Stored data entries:
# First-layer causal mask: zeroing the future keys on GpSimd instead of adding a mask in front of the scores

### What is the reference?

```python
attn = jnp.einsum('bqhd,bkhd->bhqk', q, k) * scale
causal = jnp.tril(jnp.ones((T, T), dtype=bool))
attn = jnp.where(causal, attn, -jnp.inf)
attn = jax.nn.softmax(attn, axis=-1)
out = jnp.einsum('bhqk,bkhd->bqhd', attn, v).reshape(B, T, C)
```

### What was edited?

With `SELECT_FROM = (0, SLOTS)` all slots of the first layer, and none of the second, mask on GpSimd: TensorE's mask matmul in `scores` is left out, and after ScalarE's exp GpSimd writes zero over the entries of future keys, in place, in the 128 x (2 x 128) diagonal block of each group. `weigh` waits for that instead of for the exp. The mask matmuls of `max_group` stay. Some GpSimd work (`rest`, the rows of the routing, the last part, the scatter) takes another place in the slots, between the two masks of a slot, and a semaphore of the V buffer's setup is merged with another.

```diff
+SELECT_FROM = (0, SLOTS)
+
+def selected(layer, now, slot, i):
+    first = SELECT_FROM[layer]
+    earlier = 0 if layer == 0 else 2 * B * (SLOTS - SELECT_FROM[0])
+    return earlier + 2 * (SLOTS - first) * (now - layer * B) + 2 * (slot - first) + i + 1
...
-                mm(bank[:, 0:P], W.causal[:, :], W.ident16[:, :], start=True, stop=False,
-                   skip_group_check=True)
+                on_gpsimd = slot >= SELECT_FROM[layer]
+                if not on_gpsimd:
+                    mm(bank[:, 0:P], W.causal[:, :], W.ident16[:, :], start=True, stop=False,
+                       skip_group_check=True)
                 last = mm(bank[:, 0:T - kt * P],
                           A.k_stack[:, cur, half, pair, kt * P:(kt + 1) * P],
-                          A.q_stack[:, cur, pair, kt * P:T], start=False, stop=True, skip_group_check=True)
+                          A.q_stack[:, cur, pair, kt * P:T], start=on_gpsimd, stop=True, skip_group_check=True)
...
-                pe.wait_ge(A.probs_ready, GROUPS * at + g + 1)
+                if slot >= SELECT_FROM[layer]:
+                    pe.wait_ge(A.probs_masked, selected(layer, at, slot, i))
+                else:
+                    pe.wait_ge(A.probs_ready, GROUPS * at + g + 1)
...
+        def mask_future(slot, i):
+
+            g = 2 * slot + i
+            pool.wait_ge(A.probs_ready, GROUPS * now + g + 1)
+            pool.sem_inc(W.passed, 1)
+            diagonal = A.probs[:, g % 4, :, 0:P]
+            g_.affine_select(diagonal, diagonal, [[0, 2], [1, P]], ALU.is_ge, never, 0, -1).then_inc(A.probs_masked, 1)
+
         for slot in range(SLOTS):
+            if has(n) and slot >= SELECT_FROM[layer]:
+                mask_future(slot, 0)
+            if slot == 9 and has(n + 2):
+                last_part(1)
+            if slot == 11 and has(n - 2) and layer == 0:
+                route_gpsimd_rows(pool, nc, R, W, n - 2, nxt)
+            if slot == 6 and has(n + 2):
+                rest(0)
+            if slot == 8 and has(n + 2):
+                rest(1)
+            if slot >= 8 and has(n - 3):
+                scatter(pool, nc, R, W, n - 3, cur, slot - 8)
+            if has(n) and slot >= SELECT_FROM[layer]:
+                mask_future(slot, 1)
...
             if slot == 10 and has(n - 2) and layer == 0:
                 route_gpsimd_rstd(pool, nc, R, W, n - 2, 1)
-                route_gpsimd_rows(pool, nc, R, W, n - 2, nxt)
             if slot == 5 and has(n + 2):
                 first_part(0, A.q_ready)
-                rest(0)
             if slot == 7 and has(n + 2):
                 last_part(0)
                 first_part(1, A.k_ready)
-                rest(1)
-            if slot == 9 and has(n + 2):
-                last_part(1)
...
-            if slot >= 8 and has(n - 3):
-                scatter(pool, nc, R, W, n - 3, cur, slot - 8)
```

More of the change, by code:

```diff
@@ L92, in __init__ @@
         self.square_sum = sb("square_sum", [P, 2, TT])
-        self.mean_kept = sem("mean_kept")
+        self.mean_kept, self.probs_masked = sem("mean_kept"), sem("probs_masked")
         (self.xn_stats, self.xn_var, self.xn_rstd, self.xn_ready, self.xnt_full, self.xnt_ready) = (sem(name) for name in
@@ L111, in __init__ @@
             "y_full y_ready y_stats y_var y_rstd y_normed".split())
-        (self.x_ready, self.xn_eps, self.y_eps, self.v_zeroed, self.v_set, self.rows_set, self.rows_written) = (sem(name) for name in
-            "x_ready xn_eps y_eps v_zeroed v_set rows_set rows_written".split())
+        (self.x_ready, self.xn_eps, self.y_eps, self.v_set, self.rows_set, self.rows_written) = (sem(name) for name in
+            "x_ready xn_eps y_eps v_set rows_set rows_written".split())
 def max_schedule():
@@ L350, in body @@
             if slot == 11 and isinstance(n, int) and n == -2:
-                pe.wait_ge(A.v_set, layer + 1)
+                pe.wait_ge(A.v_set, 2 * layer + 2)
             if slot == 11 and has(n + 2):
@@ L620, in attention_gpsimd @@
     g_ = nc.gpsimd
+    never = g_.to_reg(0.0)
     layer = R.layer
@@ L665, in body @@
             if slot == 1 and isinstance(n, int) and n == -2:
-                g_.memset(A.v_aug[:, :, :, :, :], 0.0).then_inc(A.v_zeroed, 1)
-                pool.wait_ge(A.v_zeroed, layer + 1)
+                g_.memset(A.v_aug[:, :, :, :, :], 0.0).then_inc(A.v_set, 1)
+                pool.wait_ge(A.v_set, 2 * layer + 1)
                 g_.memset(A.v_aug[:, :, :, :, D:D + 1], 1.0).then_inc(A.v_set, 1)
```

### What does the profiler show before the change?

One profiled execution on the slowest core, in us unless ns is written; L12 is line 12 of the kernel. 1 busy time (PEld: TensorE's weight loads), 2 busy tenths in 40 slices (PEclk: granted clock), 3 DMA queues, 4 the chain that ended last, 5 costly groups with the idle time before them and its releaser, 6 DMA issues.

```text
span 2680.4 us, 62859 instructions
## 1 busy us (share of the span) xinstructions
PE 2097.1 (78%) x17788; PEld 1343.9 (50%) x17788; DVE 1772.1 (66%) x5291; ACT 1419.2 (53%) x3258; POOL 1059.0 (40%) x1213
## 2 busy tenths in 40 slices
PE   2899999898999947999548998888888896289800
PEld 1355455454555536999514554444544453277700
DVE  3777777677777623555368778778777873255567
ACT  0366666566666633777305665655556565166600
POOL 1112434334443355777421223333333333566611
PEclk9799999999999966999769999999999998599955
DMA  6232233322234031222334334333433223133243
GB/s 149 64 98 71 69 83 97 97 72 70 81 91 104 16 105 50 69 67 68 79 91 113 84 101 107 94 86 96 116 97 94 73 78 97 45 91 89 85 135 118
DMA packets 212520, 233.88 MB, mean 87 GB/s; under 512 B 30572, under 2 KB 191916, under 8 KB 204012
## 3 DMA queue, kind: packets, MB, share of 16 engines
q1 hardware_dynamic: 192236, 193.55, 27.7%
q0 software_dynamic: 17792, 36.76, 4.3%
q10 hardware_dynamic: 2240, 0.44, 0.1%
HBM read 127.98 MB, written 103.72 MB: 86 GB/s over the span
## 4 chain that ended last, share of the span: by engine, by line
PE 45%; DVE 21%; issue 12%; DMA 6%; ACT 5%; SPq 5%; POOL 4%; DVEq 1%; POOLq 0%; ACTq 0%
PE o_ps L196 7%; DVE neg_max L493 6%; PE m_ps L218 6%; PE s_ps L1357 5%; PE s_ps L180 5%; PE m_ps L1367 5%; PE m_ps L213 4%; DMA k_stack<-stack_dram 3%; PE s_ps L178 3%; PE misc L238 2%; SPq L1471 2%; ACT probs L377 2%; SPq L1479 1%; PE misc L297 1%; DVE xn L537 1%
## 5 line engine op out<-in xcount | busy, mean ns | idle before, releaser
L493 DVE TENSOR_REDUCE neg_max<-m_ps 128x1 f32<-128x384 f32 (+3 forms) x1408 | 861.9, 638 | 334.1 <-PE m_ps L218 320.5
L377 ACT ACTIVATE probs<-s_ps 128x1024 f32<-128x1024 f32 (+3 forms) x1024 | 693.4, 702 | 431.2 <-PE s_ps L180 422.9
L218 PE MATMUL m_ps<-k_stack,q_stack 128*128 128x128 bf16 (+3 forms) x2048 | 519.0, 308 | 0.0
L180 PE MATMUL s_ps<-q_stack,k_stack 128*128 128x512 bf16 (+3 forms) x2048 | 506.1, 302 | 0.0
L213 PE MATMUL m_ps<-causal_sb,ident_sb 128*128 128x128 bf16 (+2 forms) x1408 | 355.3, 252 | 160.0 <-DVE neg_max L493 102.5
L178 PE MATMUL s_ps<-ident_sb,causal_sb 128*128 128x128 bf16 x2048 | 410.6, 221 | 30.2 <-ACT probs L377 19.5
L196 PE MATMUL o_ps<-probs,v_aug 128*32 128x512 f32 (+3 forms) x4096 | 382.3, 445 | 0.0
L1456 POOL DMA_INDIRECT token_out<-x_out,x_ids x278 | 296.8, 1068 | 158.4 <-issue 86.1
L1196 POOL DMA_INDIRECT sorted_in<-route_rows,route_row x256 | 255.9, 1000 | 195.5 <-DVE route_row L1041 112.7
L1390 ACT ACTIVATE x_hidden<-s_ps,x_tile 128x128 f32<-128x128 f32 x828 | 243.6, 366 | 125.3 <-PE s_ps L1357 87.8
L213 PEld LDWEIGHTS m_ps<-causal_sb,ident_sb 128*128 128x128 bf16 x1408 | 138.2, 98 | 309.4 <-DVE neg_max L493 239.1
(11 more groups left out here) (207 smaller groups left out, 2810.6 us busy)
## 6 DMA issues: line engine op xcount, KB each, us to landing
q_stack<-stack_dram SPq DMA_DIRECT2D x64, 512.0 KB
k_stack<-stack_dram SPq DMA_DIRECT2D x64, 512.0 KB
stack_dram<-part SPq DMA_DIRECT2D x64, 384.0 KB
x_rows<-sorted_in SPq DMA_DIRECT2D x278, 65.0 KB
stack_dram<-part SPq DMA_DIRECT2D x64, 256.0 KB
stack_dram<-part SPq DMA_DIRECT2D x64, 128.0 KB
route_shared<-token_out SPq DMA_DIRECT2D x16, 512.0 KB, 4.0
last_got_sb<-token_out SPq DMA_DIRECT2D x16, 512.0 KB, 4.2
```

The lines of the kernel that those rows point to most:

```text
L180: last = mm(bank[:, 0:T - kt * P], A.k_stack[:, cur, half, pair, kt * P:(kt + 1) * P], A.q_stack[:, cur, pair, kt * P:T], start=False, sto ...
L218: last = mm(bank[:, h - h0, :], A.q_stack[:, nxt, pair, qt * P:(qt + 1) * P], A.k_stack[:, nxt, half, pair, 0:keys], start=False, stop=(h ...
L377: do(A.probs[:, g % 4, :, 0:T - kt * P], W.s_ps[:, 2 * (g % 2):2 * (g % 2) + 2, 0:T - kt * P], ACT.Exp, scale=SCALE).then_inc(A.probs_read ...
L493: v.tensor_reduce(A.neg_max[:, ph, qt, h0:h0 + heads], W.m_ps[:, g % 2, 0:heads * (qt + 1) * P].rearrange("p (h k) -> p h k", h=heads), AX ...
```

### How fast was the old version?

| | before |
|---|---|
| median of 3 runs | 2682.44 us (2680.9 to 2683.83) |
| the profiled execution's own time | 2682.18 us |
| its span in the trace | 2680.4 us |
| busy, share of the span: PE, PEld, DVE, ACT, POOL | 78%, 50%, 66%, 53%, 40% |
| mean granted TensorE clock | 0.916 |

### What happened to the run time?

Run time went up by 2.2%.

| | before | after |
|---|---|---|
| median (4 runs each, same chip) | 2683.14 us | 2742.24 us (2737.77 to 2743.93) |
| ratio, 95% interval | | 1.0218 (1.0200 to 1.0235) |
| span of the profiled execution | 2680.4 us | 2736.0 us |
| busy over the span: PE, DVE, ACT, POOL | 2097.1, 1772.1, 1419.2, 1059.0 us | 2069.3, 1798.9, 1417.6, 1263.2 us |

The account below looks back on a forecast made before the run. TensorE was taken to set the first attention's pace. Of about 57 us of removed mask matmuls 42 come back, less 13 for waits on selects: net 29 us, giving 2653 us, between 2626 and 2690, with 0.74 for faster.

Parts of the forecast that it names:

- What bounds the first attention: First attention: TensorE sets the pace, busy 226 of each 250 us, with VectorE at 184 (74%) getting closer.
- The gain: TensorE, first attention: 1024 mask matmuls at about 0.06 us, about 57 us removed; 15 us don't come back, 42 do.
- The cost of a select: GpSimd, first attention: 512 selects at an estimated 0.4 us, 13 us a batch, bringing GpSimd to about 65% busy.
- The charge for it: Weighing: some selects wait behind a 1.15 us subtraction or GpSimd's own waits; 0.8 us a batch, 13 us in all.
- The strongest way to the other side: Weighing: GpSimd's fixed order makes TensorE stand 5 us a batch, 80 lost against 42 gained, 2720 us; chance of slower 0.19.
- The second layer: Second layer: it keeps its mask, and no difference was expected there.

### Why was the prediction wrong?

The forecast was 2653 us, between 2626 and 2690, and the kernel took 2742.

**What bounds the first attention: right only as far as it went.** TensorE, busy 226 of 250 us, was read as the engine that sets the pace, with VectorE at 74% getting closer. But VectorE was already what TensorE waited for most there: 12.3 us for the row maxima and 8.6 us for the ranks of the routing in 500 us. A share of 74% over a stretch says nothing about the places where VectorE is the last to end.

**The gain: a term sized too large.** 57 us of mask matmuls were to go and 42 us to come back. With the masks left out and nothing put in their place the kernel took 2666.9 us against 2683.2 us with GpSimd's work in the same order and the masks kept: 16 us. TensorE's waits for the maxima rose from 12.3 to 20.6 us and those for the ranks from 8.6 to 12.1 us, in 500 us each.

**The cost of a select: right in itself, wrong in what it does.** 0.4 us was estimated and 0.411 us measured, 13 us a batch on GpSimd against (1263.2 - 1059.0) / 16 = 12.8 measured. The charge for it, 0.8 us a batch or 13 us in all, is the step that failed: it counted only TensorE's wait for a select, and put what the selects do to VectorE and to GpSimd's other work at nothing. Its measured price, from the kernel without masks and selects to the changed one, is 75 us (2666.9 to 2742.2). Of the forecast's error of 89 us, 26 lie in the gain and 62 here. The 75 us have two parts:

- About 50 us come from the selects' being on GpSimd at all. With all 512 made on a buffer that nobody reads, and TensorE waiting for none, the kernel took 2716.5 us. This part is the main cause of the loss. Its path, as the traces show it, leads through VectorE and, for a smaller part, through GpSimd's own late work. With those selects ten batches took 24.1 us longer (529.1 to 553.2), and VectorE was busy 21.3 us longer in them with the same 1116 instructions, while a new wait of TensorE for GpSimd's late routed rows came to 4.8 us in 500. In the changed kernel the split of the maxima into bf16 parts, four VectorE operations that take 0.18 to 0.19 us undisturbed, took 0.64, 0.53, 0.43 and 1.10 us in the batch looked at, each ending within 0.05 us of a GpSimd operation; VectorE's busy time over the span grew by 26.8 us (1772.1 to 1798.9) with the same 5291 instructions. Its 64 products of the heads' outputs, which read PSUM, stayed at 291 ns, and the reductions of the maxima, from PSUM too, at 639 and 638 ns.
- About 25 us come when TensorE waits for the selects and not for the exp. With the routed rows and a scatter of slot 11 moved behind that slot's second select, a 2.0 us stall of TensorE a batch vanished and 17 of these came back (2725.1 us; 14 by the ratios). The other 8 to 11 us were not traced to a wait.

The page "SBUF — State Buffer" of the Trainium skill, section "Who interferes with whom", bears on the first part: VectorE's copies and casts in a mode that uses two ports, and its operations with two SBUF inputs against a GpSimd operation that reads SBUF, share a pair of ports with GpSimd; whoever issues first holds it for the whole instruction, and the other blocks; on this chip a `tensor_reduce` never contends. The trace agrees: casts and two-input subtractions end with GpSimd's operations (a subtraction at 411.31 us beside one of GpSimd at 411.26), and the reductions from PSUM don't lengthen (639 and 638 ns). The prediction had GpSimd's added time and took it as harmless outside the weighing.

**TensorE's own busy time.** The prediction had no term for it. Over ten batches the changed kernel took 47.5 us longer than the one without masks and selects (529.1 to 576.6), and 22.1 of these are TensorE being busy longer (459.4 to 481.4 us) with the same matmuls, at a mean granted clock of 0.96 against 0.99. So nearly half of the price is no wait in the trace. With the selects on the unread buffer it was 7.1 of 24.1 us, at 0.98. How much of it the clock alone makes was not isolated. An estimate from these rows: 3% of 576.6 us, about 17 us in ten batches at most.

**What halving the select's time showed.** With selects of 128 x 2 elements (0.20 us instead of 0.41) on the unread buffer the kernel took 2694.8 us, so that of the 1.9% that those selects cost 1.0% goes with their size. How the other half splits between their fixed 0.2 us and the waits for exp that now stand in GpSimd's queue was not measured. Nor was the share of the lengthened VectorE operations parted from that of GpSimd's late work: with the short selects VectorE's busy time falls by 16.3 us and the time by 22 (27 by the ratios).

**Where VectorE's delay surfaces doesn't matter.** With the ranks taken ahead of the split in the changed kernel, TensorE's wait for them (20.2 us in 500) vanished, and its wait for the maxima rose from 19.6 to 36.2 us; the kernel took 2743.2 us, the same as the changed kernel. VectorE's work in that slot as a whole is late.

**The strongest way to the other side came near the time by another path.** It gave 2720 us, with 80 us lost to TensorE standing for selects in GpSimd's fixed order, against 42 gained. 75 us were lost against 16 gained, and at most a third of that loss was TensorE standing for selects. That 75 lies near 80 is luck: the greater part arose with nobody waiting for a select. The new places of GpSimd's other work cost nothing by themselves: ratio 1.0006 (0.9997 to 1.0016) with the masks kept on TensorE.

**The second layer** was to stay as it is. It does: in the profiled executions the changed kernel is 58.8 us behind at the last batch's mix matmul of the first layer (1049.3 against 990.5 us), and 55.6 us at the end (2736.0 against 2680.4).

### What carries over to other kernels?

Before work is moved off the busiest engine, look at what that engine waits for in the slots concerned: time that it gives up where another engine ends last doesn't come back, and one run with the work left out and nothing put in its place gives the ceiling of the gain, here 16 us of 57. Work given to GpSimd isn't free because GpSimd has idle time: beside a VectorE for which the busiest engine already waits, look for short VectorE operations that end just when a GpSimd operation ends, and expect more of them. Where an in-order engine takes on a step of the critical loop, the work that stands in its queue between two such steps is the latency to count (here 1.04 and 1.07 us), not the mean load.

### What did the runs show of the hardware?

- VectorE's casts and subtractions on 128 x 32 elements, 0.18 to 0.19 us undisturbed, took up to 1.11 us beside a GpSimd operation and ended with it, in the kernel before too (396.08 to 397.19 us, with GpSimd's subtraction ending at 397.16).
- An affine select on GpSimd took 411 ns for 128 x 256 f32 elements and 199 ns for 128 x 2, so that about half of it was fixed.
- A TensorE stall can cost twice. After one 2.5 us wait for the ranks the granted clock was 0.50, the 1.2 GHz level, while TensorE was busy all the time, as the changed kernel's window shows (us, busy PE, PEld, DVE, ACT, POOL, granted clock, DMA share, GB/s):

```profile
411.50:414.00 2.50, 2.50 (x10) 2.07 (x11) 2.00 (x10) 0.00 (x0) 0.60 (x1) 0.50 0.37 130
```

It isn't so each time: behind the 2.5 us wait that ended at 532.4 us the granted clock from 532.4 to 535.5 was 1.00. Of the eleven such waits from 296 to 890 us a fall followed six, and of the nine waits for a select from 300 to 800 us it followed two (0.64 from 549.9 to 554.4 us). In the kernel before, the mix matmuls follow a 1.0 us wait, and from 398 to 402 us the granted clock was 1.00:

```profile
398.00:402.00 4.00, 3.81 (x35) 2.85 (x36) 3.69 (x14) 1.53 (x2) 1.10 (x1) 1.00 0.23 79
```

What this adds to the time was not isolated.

ASSIGNED TASK –
For each line above that holds the string "attn", provide a copy of that line.

EXERCISE SOLUTION –
attn = jnp.einsum('bqhd,bkhd->bhqk', q, k) * scale
attn = jnp.where(causal, attn, -jnp.inf)
attn = jax.nn.softmax(attn, axis=-1)
out = jnp.einsum('bhqk,bkhd->bqhd', attn, v).reshape(B, T, C)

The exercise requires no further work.